What you have to do
Take every line from the data that has the word "those" in it.

[Stored dataset items]
============

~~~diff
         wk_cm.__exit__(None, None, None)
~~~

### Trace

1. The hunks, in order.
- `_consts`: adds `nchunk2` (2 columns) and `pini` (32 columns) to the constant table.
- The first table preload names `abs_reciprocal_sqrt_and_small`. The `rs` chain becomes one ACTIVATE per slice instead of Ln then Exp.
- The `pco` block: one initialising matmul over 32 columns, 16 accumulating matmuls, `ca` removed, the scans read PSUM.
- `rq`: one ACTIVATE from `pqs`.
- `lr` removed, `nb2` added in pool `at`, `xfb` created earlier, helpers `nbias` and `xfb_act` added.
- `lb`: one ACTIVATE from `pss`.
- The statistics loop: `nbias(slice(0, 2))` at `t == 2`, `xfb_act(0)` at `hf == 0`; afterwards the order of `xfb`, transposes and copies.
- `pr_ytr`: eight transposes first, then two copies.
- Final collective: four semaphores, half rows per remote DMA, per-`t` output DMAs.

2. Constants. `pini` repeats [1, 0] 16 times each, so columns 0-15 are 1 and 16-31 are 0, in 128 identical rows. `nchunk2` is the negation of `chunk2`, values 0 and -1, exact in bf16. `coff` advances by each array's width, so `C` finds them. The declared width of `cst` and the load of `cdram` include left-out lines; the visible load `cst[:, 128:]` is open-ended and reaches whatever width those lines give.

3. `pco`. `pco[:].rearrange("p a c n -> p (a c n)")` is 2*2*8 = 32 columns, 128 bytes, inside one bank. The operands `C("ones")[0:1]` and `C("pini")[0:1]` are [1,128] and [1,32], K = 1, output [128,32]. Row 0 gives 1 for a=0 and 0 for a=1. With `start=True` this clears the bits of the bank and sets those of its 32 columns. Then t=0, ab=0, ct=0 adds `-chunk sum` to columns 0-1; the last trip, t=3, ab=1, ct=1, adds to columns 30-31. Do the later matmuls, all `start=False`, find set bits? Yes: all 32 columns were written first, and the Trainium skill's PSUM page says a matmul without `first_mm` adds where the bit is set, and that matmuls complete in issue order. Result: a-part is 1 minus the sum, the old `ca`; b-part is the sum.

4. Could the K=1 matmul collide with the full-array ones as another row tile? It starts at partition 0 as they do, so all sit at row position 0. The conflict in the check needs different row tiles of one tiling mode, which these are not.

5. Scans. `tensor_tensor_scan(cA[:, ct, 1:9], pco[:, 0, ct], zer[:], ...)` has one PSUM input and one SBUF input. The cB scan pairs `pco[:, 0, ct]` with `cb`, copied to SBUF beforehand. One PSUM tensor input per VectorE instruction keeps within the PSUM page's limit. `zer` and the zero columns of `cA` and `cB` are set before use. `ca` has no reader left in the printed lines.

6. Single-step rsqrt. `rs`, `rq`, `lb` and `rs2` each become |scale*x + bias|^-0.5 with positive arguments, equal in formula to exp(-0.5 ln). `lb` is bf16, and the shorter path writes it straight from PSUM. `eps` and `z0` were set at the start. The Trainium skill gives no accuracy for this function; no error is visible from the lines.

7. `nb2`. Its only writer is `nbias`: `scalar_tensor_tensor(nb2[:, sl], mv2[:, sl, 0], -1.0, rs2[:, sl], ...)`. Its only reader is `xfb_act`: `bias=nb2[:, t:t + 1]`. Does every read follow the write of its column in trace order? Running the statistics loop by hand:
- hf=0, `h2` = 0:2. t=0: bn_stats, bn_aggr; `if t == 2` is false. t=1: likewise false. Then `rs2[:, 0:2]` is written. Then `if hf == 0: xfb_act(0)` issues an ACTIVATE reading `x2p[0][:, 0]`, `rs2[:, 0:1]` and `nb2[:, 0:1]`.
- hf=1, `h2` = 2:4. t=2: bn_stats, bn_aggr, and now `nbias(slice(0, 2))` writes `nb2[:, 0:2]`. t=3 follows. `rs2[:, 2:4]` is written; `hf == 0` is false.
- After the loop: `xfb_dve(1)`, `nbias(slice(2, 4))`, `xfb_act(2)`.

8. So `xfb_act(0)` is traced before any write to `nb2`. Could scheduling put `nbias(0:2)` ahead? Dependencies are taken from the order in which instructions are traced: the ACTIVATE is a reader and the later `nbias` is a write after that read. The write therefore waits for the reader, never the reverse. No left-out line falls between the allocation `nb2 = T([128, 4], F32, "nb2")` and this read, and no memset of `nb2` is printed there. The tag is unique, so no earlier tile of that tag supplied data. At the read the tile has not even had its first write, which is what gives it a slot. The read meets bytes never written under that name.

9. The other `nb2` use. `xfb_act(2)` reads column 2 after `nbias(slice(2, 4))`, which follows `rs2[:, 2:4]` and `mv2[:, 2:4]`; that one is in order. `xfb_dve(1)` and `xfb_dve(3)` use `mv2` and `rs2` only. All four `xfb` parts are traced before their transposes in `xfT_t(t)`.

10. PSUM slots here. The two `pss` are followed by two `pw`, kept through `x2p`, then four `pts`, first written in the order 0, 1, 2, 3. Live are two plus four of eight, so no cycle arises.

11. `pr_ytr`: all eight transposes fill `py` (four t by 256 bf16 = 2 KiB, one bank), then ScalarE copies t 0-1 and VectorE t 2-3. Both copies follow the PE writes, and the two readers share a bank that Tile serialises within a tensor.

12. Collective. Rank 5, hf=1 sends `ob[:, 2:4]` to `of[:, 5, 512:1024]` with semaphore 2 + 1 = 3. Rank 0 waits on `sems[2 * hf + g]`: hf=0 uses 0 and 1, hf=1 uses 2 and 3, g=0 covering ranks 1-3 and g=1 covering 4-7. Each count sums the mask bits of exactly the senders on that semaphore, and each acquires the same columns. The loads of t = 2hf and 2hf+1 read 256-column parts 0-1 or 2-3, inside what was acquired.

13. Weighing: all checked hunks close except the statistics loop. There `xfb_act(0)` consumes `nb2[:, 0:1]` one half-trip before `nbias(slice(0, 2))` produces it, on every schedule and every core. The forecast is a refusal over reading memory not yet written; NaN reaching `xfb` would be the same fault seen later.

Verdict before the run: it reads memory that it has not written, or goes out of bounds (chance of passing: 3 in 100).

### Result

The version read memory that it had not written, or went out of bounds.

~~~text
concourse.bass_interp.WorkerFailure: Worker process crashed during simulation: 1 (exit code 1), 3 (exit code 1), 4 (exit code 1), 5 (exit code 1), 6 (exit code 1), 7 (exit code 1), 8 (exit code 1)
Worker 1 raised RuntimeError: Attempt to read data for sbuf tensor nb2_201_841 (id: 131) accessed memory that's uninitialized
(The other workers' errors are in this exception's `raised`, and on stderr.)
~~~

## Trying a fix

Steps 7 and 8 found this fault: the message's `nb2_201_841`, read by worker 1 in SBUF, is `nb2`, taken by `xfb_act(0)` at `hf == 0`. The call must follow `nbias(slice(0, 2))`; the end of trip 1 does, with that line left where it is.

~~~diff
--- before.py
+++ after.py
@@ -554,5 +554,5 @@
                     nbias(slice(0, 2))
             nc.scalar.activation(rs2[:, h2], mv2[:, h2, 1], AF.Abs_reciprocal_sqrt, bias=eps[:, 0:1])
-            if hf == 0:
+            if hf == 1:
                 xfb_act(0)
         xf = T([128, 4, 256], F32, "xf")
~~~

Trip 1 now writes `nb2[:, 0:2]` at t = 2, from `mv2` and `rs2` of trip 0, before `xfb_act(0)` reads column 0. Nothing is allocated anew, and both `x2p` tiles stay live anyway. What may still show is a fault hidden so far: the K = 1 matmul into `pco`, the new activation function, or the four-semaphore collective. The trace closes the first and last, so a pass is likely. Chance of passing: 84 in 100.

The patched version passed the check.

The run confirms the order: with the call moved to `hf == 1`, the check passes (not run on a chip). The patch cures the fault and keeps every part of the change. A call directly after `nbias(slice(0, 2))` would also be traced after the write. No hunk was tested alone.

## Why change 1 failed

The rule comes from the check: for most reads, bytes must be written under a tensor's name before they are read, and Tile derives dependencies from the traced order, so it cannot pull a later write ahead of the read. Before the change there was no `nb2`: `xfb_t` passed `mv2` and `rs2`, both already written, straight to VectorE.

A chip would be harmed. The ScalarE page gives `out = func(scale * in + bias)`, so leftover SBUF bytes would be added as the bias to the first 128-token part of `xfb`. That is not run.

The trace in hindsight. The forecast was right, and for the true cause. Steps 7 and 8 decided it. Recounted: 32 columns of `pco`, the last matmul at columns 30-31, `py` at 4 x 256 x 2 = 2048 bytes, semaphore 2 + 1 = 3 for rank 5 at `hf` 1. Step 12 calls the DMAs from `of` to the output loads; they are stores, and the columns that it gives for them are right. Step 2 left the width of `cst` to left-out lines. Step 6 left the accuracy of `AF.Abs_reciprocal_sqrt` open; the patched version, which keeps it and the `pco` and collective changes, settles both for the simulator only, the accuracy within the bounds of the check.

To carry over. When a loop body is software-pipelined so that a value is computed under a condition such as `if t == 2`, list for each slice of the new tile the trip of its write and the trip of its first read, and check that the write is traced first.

============

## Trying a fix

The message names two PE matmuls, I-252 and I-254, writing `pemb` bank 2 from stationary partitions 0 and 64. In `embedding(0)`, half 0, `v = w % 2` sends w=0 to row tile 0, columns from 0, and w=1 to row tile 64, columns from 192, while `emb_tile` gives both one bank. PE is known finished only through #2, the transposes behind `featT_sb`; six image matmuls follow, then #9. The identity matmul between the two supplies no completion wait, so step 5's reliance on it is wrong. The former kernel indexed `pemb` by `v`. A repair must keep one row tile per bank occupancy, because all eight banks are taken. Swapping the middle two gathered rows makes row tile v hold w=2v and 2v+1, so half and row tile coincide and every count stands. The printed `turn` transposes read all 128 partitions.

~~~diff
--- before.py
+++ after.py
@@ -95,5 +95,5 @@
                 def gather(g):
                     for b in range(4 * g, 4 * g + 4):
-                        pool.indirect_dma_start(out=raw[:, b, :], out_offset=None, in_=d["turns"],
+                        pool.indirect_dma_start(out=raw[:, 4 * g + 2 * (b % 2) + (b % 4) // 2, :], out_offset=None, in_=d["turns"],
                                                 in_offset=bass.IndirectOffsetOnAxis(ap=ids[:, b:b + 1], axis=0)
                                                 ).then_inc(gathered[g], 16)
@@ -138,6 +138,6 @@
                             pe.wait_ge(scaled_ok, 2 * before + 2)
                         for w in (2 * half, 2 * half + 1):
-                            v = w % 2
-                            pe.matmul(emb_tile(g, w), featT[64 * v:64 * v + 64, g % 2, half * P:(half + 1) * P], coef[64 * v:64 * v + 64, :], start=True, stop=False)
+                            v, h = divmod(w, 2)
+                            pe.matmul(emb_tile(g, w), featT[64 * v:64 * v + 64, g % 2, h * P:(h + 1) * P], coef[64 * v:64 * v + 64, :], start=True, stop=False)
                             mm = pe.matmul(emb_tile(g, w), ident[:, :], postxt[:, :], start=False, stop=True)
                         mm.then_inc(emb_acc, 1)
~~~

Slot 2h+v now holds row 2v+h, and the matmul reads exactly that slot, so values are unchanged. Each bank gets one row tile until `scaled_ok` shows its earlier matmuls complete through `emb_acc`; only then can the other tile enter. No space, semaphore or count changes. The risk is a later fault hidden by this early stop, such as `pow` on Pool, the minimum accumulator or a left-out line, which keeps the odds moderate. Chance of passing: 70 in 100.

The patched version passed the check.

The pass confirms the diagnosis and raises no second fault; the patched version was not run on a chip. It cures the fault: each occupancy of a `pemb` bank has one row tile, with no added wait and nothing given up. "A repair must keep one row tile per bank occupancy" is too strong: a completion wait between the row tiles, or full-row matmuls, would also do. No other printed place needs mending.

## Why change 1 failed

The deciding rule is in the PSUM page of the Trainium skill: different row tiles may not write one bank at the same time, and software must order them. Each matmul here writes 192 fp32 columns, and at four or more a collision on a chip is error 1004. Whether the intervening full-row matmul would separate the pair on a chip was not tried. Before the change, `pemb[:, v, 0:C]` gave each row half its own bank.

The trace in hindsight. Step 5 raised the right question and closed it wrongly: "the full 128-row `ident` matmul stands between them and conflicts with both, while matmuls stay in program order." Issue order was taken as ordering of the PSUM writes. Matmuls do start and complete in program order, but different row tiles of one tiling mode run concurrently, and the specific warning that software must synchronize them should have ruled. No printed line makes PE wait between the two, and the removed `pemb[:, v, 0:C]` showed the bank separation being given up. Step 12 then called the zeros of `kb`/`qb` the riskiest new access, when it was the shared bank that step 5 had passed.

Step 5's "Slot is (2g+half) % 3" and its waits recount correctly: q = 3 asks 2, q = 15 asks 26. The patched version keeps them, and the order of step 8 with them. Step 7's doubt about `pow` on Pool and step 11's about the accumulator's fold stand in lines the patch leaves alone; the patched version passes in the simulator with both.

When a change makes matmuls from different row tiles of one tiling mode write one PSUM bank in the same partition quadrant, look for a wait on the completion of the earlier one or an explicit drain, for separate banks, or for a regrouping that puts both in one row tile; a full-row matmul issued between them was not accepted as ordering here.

============

Worked solution
2. Constants. `pini` repeats [1, 0] 16 times each, so columns 0-15 are 1 and 16-31 are 0, in 128 identical rows. `nchunk2` is the negation of `chunk2`, values 0 and -1, exact in bf16. `coff` advances by each array's width, so `C` finds them. The declared width of `cst` and the load of `cdram` include left-out lines; the visible load `cst[:, 128:]` is open-ended and reaches whatever width those lines give.
3. `pco`. `pco[:].rearrange("p a c n -> p (a c n)")` is 2*2*8 = 32 columns, 128 bytes, inside one bank. The operands `C("ones")[0:1]` and `C("pini")[0:1]` are [1,128] and [1,32], K = 1, output [128,32]. Row 0 gives 1 for a=0 and 0 for a=1. With `start=True` this clears the bits of the bank and sets those of its 32 columns. Then t=0, ab=0, ct=0 adds `-chunk sum` to columns 0-1; the last trip, t=3, ab=1, ct=1, adds to columns 30-31. Do the later matmuls, all `start=False`, find set bits? Yes: all 32 columns were written first, and the Trainium skill's PSUM page says a matmul without `first_mm` adds where the bit is set, and that matmuls complete in issue order. Result: a-part is 1 minus the sum, the old `ca`; b-part is the sum.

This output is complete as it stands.